Wie bereits in Berichterstattung der gestrigen Bild jedoch versucht jetzt auch die Emma-Herausgeberin den Eindruck zu erwecken, dass es ein Unding sei, dass man sie nach dem Antrag, sie als Zeugin zu vernehmen, aus dem Verhandlungssaal wies. Tatsächlich schreibt die Strafprozessordnung vor, dass selbst potentielle Zeugen erst einmal nicht mehr einer Verhandlung beiwohnen dürfen, solange noch nicht entschieden wurde, ob sie nun tatsächlich geladen werden oder nicht.

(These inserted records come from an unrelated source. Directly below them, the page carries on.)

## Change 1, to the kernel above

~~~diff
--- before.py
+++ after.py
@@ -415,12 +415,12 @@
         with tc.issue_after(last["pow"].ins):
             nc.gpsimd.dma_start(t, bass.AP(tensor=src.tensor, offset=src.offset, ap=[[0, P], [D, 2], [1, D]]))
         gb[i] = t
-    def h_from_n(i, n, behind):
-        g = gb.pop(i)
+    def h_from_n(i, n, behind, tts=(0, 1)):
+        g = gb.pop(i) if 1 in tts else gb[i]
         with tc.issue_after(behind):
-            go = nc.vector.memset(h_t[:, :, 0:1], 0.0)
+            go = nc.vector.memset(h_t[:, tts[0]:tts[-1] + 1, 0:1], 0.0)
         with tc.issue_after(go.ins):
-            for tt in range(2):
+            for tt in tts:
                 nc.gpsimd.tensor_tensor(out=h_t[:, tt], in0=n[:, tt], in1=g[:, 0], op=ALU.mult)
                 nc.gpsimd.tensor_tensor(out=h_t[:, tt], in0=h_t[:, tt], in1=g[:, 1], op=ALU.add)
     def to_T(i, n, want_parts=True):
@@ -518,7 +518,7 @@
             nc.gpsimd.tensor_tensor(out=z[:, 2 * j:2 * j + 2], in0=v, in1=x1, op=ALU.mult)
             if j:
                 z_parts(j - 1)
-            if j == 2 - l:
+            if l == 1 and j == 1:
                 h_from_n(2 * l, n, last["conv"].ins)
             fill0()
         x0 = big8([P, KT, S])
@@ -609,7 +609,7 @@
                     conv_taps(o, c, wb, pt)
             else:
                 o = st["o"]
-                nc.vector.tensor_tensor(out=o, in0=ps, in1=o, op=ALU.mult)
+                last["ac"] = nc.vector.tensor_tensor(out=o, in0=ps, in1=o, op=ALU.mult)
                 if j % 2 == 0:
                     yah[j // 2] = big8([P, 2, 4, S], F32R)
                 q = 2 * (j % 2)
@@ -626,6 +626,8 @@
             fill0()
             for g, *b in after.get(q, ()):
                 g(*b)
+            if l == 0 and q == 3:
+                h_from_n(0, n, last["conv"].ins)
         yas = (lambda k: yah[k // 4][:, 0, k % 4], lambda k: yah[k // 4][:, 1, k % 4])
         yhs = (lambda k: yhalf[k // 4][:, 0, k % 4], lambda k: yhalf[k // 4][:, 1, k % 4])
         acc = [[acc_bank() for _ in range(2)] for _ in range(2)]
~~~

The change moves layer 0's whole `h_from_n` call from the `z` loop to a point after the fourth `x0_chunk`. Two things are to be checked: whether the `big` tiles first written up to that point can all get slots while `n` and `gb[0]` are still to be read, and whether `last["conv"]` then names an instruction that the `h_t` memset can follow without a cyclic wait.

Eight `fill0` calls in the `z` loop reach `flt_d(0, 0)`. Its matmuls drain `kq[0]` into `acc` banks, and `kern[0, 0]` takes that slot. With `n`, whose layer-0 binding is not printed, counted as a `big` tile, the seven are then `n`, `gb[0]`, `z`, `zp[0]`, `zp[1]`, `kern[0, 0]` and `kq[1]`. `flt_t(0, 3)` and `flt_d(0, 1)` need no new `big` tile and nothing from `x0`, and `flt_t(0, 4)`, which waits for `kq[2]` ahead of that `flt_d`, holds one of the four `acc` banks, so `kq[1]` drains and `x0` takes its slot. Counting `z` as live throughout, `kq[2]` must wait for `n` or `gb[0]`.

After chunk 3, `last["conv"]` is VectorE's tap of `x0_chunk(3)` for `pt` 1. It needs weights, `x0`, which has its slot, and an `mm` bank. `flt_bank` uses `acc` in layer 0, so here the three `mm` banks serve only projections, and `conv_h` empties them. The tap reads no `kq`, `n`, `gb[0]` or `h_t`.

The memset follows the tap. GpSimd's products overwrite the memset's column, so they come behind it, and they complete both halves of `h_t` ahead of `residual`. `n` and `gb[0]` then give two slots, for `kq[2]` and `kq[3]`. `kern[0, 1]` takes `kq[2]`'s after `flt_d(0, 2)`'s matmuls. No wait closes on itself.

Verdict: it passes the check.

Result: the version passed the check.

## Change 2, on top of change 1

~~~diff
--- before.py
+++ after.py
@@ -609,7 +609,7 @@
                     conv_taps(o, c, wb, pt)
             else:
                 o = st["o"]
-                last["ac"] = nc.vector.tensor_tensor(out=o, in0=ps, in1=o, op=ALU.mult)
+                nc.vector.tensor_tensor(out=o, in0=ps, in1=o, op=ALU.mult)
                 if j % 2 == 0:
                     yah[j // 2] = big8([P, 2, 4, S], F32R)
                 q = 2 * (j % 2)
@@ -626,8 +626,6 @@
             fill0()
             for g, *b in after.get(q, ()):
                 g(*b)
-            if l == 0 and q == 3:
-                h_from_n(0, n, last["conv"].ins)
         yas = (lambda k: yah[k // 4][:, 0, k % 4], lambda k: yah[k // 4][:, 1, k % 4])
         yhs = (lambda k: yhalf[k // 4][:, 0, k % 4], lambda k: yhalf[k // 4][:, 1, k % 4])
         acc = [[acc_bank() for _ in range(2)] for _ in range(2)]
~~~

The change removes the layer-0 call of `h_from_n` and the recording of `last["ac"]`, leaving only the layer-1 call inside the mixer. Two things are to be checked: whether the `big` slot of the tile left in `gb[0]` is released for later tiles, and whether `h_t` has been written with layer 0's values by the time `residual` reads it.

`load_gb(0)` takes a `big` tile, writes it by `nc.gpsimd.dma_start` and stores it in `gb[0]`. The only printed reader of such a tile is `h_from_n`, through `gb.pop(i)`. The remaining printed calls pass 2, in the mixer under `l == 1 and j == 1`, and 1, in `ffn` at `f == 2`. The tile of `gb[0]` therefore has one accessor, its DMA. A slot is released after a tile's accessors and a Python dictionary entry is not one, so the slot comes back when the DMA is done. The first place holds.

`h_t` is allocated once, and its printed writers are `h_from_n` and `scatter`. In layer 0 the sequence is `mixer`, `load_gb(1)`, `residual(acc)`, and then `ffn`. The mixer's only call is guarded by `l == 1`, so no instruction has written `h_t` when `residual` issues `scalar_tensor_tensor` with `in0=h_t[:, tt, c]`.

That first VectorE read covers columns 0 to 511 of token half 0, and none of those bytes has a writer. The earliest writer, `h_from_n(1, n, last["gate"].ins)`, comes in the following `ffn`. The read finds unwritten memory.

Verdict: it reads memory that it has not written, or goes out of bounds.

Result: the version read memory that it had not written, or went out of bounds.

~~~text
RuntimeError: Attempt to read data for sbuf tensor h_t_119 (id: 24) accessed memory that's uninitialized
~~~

Nach den ganzen Juristereien geht Schwarzer dann in die Offensive: Sie wirft Schwenn vor, dass er sehr viel Energie investiere, „um alle in diesem Gerichtssaal, die nicht plakativ die Unschuld des der Vergewaltigung Angeklagten propagieren, hemmungslos zu diffamieren.“
So behandle er Richter wie Staatsanwälte „rituell wie inkompetente Provinzler“. Nicht genehme Sachverständige sollen von ihm auch schon mal als „Scharlatan“ (Traumatologe Seidler) bezeichnet oder einer „feministischen Irrmeinung“ (Psychologin Greuel) bezichtigt worden sein. „Man hat den Eindruck, am liebsten würde Schwenn das ganze Gericht des Saales verweisen.“
Die Journalistin findet, dass es dem so gar nicht hanseatisch auftretenden Juristen aus Hamburg gelungen sei, den Mannheimer Verhandlungssaal „innerhalb weniger Wochen in einen Rummelplatz zu verwandeln.“ Die Folge: „Inmitten dieses ganzen Rummels wirkt das Gericht fast hilflos“, schreibt Schwarzer: „Doch gehe ich davon aus, dass das Gericht diese Spielchen nicht mitmacht und mich schnellstmöglich laden lässt – damit ich wieder da Platz nehmen kann, wo ich hingehöre: auf der Pressebank.“
Es ist davon auszugehen, dass dies schon bald der Fall sein könnte. Sollte das Gericht sie tatsächlich als Zeugin hören, könnte sie sofort nach ihrer Aussage wieder am Prozess teilnehmen. Spannender ist die Frage, ob sie sich bei einer richterlichen Befragung auf ihr Zeugnisverweigerungsrecht beruft, das allen Journalisten zusteht. Dann müsste sie nur ihre Personalien preisgeben – aber sicher hat Kachelmann-Anwalt Schwenn auch dafür vorgesorgt. Nicht auszuschließen, dass der genau dieses Recht im konkreten Fall in Zweifel zieht.